Should Valve run a massive LLM, an AI, to either directly moderate or screen all user generated content on Steam?
Final genuine question: Does your answer involve the concept that all user content on a platform, or website, should be the legal responsibility of the platform/website operator?
Because if your answer to that last question is yes, well then you’re basically saying we should overturn Section 230 of the Communications Decency Act, which would mean, amongst other things, any lemmy instance hosted in the US should itself be taken down if any of its users say something like ‘I hope Donald Trump dies a horrible death, soon.’
Because that’s almost certainly going to be viewed as a direct death threat by the current administration, if not just by the currently existing .world mod team.
I believe the answer is simply to give better moderation tools to the developers on their own games’ Store and Forum pages, since it’s developers who seem to have an issue with current moderation.
Well ok, that sounds reasonable to me!
What kinds of tools do you mean?
Like, I’m not trying to be duplicitous, I genuienly want Steam to not be a cesspool.
https://partner.steamgames.com/doc/marketing/community_moderation
There’s an overview of what currently exists.
Yeah, a lot of it is based on having to manually flag things as harassment or bigotry or something like that, especially when it comes to actual game reviews, and it is obviously the case that whatever automated systems Valve currently has in place to auto flag things… are not sufficient.

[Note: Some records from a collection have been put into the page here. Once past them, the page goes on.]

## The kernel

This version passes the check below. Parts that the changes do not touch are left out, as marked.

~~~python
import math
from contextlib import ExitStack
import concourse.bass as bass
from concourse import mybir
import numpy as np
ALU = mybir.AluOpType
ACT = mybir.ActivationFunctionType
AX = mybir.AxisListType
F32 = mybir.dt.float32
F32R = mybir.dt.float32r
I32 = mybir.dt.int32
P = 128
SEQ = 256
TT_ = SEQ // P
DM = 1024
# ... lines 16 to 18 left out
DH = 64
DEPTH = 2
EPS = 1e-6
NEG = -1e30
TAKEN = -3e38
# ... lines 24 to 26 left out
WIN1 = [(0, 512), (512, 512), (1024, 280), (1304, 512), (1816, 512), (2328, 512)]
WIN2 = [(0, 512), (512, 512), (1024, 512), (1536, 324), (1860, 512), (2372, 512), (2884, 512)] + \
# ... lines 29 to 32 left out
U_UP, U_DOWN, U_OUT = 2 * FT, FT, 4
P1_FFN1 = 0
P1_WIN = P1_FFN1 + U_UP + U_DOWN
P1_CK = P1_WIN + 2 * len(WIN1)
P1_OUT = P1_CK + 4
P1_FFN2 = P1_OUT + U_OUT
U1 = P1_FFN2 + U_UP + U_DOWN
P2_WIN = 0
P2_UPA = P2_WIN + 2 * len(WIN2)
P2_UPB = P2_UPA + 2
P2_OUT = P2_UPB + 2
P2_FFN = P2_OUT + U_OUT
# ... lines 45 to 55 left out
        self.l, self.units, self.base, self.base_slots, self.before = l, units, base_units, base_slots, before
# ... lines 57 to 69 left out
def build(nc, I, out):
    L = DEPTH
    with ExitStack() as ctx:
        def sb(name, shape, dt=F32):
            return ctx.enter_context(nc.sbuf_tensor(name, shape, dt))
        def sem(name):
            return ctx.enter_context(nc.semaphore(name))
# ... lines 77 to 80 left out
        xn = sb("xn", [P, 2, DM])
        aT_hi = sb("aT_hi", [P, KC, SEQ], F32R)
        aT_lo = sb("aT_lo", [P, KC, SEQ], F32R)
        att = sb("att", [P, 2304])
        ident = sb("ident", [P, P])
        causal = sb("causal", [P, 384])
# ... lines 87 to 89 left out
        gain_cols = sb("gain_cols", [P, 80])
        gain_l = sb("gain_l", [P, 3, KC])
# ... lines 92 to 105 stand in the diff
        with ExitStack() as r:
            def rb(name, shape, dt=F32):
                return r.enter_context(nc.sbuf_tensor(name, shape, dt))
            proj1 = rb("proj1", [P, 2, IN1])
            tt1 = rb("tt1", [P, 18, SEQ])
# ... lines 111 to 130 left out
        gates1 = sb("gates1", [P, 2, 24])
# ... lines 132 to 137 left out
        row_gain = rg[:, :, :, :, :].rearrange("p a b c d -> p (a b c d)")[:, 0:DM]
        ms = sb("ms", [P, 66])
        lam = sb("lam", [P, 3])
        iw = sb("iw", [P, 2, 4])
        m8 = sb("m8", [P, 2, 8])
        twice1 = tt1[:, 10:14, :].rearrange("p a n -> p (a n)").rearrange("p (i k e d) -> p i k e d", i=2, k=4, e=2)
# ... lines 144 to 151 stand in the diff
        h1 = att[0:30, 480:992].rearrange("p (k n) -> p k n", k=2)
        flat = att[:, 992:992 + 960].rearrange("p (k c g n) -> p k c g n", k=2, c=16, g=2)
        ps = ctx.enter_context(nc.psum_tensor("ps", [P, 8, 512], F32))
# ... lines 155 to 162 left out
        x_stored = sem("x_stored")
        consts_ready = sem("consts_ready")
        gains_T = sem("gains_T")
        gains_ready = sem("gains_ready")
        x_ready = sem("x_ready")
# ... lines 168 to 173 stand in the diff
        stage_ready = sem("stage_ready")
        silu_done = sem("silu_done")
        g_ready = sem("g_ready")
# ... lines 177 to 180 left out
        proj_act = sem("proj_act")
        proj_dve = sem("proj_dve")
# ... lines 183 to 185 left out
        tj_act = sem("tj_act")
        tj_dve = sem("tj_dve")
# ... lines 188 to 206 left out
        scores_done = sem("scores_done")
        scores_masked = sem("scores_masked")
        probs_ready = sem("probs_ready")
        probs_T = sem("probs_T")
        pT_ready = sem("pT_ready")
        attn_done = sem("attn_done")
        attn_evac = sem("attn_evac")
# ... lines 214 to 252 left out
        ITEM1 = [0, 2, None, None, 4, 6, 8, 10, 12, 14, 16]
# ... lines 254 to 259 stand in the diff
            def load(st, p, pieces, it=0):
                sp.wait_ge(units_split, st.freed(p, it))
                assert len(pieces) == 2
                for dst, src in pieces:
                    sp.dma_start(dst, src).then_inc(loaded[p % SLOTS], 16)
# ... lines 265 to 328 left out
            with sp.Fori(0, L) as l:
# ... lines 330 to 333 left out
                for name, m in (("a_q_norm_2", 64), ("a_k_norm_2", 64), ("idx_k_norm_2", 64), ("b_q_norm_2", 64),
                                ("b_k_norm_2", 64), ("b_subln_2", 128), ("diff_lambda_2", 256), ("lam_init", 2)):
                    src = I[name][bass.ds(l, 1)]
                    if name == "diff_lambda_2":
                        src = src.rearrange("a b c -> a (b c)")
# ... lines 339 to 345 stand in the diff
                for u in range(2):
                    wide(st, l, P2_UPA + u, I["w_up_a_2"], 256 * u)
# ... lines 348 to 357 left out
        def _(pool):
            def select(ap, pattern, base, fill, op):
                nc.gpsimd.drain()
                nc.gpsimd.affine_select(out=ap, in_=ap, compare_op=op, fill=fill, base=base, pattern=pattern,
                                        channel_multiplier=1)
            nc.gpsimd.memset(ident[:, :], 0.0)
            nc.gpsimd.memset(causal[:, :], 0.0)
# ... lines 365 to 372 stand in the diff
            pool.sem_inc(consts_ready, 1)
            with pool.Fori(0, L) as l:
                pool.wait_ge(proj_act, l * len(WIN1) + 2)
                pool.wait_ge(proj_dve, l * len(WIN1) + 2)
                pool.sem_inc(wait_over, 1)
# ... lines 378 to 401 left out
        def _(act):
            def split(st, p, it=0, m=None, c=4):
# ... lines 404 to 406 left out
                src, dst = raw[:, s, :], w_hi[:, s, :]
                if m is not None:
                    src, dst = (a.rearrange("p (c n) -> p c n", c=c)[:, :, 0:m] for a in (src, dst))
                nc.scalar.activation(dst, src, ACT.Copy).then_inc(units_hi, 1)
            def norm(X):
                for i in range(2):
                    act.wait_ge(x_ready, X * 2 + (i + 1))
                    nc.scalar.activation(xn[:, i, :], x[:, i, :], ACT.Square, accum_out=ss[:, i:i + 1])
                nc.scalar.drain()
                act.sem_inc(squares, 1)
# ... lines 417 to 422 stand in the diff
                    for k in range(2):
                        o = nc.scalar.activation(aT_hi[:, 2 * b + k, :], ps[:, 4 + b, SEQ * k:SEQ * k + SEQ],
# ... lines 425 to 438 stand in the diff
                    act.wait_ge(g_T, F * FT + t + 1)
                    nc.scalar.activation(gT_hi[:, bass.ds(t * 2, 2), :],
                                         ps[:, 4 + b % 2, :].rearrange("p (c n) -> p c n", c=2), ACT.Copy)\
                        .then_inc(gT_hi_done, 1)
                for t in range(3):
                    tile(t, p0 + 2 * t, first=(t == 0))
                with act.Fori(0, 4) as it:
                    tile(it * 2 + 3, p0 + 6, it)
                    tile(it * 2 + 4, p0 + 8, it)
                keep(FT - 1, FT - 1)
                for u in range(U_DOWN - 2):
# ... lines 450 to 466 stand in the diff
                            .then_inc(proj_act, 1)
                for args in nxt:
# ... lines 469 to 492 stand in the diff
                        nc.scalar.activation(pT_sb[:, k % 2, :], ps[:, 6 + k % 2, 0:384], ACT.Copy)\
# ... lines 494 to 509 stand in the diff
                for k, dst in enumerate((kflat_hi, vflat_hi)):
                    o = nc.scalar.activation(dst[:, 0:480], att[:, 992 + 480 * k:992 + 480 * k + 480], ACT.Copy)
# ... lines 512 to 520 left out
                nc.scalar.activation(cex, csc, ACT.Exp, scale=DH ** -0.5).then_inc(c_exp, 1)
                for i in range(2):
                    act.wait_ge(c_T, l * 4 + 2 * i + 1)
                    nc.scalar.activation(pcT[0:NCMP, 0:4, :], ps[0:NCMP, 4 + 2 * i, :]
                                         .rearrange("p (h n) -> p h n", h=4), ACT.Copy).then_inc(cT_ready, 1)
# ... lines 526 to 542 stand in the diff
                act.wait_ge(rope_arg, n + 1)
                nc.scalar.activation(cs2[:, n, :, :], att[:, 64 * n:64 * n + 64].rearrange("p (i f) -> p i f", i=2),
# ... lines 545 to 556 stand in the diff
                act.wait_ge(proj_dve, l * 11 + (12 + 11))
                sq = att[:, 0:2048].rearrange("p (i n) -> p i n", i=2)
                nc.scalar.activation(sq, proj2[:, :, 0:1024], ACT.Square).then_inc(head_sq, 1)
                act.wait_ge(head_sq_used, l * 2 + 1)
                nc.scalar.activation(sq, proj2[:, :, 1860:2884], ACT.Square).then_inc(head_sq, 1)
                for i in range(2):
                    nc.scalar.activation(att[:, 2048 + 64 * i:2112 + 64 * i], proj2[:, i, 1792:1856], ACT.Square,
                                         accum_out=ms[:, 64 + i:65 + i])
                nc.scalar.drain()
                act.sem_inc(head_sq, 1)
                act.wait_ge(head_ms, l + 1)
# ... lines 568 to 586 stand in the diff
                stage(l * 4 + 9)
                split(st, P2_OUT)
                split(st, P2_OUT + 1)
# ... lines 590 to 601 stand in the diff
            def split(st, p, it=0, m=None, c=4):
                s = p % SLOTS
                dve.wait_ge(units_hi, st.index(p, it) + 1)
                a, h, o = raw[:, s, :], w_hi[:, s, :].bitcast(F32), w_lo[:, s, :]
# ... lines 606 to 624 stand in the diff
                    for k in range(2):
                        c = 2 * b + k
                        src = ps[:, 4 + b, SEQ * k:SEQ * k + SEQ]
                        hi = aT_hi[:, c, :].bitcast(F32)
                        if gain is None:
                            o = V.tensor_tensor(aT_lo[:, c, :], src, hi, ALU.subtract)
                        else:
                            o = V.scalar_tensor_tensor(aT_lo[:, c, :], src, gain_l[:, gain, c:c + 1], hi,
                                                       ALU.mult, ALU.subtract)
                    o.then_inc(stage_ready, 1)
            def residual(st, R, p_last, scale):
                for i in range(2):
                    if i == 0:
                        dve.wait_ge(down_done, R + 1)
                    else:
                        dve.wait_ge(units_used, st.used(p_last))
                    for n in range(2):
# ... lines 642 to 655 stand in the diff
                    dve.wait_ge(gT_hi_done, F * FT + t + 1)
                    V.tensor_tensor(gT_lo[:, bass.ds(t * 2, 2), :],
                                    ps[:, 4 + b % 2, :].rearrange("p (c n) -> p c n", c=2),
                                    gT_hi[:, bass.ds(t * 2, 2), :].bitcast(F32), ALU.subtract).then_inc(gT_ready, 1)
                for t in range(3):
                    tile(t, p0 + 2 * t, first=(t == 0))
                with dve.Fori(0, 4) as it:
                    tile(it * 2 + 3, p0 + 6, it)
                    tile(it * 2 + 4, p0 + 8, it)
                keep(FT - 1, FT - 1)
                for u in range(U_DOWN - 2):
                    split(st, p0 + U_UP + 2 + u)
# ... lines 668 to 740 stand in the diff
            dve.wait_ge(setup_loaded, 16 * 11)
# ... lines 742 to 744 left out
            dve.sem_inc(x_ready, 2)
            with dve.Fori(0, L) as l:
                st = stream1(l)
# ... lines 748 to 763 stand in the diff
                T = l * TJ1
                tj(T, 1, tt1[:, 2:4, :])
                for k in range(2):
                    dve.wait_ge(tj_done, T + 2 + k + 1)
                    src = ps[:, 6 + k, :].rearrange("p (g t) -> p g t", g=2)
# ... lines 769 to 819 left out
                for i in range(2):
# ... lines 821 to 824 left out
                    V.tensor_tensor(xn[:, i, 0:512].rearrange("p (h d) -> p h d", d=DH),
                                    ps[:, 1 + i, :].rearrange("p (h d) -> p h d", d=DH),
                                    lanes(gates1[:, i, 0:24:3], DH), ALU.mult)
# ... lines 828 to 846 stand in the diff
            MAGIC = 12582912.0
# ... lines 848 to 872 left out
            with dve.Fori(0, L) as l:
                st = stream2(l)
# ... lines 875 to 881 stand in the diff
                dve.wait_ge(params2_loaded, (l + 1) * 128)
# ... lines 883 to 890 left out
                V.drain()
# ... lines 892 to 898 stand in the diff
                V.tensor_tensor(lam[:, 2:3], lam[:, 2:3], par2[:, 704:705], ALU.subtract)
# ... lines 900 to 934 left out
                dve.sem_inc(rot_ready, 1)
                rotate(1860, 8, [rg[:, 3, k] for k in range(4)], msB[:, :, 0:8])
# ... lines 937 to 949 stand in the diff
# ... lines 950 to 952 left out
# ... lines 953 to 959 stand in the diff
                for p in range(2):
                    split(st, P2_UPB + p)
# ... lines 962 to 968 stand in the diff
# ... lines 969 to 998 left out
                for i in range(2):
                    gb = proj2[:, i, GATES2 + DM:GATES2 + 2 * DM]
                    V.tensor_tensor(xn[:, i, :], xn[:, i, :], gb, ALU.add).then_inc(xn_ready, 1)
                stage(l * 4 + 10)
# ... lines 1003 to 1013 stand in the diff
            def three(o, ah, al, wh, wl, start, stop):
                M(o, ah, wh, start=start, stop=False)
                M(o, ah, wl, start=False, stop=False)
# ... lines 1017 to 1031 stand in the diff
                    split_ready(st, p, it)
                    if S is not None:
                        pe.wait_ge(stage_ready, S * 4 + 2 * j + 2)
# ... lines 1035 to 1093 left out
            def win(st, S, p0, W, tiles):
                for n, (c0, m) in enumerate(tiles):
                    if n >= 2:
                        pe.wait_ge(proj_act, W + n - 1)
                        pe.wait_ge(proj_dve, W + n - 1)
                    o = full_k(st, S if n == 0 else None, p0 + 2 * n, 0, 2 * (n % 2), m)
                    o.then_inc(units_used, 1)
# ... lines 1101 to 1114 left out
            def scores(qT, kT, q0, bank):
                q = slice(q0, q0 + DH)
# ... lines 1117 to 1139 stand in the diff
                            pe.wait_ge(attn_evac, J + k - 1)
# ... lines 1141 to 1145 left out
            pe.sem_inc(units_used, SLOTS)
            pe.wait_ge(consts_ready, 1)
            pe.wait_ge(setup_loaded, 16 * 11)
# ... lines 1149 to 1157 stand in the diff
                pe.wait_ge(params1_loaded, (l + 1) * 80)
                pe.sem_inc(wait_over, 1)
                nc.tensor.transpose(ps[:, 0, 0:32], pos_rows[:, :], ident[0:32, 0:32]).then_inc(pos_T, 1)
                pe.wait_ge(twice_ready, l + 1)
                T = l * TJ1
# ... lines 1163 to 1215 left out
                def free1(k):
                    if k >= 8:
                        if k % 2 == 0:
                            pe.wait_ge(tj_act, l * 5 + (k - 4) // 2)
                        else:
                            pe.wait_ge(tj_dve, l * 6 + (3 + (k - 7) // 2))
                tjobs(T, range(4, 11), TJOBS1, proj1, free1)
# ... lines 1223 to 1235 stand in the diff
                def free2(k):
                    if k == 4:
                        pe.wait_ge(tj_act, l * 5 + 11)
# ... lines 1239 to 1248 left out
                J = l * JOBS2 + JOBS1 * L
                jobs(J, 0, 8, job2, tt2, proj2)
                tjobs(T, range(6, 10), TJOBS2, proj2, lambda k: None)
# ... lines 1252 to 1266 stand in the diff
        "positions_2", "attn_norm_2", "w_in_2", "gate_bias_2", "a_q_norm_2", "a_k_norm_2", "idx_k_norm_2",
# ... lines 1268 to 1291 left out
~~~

And just for more context, here is the feed of Steamworks itself, which… more or less, is the sprt of update pipeline for Steam itself, as game devs would interface with it, which is also the system that would be the thing getting updated with new content moderation concepts.
https://store.steampowered.com/news/group/4145017
And here is basically the Steam Group for Steamworks/Steam itself, more or less, that may also be relevant:
https://steamcommunity.com/groups/steamworks
This solves the current problem but reintroduces the one that steam reviews exist to solve: giving the game’s developers control over the most visible discussion channels for the game allows for removal of negative reviews or user backlash. Think about how bad subreddits can be about “removing toxicity” after a GAAS cranks the monetization dial up when the devs are on the mod team.
At some point, the responsibility is gonna end up landing on the consumer to actually read some negative reviews and dismiss the game’s “negative reception” entirely if all the thumbs-downs are yammering on about “woke devs” or “DEI” or “the chinese translation is bad”.